WHAT YOU HAVE TO DO: Below are the records; copy out every line that holds the word "GpSimd".

Records contained in a dataset:
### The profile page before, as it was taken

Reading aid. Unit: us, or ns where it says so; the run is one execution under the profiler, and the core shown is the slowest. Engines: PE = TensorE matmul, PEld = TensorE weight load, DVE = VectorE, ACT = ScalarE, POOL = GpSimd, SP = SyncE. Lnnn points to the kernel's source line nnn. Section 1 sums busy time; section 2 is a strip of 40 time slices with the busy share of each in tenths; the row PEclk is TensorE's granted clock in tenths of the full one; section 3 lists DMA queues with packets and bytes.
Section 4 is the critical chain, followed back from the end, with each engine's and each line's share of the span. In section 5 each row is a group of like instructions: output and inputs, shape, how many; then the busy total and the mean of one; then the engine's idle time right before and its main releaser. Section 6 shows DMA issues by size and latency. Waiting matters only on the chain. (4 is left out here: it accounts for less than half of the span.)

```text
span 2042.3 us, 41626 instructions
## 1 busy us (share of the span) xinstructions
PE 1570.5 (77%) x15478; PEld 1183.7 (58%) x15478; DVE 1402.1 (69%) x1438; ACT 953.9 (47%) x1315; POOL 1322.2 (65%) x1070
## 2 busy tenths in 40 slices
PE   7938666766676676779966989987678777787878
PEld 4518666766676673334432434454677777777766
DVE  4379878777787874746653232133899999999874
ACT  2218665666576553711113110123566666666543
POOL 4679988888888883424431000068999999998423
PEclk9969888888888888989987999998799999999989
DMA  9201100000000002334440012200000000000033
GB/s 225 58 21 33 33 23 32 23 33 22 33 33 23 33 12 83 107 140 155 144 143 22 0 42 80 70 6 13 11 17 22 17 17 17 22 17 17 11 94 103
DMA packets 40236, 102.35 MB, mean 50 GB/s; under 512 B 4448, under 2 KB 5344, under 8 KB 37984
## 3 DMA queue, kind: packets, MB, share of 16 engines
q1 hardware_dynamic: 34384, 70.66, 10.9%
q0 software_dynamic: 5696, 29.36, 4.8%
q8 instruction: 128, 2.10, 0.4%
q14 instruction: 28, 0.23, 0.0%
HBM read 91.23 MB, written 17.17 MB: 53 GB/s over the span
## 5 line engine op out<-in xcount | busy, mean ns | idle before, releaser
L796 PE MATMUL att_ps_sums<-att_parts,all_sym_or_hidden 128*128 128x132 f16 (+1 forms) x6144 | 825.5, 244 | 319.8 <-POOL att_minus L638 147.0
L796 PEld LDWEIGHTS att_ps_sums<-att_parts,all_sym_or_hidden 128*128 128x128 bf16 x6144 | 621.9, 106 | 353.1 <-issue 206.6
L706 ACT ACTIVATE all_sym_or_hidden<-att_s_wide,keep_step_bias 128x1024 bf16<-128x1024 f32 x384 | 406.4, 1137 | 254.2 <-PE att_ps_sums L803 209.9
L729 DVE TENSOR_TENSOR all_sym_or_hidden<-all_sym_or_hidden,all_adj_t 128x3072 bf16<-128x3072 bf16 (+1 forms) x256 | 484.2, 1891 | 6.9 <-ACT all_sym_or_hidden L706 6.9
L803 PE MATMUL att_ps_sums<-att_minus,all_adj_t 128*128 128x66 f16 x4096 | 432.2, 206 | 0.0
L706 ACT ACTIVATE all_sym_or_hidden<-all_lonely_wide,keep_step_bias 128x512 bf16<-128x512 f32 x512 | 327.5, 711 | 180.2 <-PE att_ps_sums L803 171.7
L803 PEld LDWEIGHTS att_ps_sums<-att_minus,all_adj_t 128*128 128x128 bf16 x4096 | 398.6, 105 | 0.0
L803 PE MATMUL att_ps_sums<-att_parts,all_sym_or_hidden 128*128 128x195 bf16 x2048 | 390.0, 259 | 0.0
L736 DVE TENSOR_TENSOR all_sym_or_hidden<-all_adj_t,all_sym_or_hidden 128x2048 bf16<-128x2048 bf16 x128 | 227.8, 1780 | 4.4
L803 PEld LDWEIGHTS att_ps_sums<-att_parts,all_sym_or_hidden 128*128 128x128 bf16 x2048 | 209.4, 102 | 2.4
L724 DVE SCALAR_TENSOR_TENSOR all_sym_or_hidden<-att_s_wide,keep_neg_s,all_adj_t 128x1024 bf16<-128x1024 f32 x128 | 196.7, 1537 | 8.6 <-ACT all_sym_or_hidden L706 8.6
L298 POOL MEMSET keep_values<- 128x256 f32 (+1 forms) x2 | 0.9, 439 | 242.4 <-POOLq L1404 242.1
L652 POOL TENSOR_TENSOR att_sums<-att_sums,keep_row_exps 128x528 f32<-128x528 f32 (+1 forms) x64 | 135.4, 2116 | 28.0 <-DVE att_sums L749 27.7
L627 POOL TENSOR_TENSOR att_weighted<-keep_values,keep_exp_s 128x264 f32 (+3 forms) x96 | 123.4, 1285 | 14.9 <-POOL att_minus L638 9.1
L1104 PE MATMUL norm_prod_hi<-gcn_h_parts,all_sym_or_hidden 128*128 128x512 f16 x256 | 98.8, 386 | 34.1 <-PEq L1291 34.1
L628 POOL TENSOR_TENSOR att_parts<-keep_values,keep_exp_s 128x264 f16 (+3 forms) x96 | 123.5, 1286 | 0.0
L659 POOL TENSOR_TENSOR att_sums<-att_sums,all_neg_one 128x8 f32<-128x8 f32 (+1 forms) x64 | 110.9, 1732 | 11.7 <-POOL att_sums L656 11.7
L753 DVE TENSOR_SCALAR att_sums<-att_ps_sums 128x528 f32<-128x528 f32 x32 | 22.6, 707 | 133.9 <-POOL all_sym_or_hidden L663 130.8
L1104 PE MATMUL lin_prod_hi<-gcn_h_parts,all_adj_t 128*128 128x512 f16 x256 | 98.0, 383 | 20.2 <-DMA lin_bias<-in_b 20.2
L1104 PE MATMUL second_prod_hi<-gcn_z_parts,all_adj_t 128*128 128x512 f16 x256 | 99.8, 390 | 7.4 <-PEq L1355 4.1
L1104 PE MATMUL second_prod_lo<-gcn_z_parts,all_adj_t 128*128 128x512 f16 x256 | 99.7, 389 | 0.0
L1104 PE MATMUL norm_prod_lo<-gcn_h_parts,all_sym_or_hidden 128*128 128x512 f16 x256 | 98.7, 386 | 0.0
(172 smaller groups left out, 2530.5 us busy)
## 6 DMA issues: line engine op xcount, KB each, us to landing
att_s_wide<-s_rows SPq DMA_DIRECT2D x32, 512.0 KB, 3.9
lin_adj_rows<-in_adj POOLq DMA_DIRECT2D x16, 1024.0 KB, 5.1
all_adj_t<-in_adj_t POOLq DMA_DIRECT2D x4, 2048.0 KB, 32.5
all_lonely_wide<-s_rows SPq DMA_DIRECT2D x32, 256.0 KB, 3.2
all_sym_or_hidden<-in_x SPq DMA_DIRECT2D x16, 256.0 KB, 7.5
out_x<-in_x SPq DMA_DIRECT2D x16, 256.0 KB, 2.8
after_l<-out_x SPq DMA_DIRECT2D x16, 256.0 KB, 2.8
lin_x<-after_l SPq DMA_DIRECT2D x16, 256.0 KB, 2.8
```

* * *

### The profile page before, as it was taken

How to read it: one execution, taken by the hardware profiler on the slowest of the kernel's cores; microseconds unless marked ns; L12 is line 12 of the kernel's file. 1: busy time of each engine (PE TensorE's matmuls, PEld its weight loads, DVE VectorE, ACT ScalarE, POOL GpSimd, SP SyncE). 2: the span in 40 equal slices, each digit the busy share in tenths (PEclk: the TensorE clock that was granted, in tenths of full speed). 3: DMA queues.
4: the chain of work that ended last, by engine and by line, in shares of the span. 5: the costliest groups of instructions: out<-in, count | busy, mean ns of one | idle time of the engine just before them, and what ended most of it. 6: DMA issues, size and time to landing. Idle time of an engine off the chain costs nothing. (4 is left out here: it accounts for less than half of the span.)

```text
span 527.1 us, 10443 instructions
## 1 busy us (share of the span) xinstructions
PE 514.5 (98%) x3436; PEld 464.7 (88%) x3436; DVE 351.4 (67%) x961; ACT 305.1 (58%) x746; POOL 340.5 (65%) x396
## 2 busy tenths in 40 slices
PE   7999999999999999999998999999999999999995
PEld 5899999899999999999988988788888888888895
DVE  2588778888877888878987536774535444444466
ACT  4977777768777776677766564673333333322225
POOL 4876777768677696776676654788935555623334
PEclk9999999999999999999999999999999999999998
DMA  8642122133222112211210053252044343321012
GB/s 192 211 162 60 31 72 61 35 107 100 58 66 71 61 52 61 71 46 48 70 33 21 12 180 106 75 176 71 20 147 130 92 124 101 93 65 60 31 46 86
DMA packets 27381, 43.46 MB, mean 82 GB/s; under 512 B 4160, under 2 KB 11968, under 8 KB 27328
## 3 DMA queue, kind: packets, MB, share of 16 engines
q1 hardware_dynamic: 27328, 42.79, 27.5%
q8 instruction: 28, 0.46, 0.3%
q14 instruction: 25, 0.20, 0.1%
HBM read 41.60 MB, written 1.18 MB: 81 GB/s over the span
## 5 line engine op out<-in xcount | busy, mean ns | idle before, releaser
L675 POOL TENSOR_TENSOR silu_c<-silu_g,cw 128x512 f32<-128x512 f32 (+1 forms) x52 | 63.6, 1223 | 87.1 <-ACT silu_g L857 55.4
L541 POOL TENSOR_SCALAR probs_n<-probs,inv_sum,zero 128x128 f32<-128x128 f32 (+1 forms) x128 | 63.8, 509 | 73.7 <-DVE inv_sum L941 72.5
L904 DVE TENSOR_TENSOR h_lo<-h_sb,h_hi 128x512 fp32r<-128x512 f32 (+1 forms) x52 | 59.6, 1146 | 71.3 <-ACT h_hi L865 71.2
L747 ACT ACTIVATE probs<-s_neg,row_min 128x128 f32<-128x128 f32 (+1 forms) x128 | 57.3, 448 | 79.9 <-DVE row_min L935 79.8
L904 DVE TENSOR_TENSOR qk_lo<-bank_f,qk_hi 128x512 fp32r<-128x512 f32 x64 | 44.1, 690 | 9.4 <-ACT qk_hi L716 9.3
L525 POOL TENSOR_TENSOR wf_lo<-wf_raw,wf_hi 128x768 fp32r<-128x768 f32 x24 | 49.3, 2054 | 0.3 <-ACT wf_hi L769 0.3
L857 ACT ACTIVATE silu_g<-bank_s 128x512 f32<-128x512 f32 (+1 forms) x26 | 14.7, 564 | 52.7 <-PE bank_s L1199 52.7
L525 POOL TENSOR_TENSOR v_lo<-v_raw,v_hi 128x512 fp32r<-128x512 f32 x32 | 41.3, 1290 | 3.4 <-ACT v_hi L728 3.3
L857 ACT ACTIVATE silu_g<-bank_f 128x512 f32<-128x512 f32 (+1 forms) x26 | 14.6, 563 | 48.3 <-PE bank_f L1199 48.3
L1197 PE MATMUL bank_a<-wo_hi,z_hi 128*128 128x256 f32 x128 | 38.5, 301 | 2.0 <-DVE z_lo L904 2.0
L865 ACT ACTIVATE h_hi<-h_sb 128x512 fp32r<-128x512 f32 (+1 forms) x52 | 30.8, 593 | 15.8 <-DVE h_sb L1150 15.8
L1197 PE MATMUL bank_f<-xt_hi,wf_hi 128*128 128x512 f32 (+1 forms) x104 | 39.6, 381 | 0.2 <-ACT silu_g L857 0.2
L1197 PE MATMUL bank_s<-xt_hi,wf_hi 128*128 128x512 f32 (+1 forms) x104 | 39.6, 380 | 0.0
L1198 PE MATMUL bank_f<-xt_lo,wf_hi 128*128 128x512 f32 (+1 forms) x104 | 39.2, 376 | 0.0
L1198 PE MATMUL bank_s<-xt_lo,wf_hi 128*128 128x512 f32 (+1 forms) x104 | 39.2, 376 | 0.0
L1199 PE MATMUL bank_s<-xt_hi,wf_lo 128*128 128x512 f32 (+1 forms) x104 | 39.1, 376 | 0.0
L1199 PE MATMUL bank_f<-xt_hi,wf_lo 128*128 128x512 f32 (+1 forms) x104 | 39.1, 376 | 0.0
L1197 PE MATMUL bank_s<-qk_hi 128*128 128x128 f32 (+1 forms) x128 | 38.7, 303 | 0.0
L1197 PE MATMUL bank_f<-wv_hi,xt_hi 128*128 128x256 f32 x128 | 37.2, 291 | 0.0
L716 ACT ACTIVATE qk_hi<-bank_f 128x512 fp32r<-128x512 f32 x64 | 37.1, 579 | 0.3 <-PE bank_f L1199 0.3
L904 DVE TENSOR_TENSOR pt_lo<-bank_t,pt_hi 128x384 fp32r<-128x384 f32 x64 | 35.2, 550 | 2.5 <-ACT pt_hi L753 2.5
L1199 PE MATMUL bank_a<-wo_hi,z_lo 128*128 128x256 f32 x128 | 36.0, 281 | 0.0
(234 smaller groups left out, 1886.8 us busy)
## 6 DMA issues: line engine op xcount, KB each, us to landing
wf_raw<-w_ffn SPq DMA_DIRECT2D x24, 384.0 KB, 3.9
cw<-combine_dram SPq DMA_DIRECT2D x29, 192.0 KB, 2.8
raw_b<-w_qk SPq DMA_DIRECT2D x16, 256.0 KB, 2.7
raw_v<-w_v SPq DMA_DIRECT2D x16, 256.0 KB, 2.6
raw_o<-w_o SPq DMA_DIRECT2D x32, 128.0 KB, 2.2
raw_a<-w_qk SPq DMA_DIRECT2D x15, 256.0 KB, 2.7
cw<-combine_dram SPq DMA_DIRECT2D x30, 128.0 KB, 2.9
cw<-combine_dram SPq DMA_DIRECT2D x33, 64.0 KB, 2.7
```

FINISHED TASK:
Reading aid. Unit: us, or ns where it says so; the run is one execution under the profiler, and the core shown is the slowest. Engines: PE = TensorE matmul, PEld = TensorE weight load, DVE = VectorE, ACT = ScalarE, POOL = GpSimd, SP = SyncE. Lnnn points to the kernel's source line nnn. Section 1 sums busy time; section 2 is a strip of 40 time slices with the busy share of each in tenths; the row PEclk is TensorE's granted clock in tenths of the full one; section 3 lists DMA queues with packets and bytes.
How to read it: one execution, taken by the hardware profiler on the slowest of the kernel's cores; microseconds unless marked ns; L12 is line 12 of the kernel's file. 1: busy time of each engine (PE TensorE's matmuls, PEld its weight loads, DVE VectorE, ACT ScalarE, POOL GpSimd, SP SyncE). 2: the span in 40 equal slices, each digit the busy share in tenths (PEclk: the TensorE clock that was granted, in tenths of full speed). 3: DMA queues.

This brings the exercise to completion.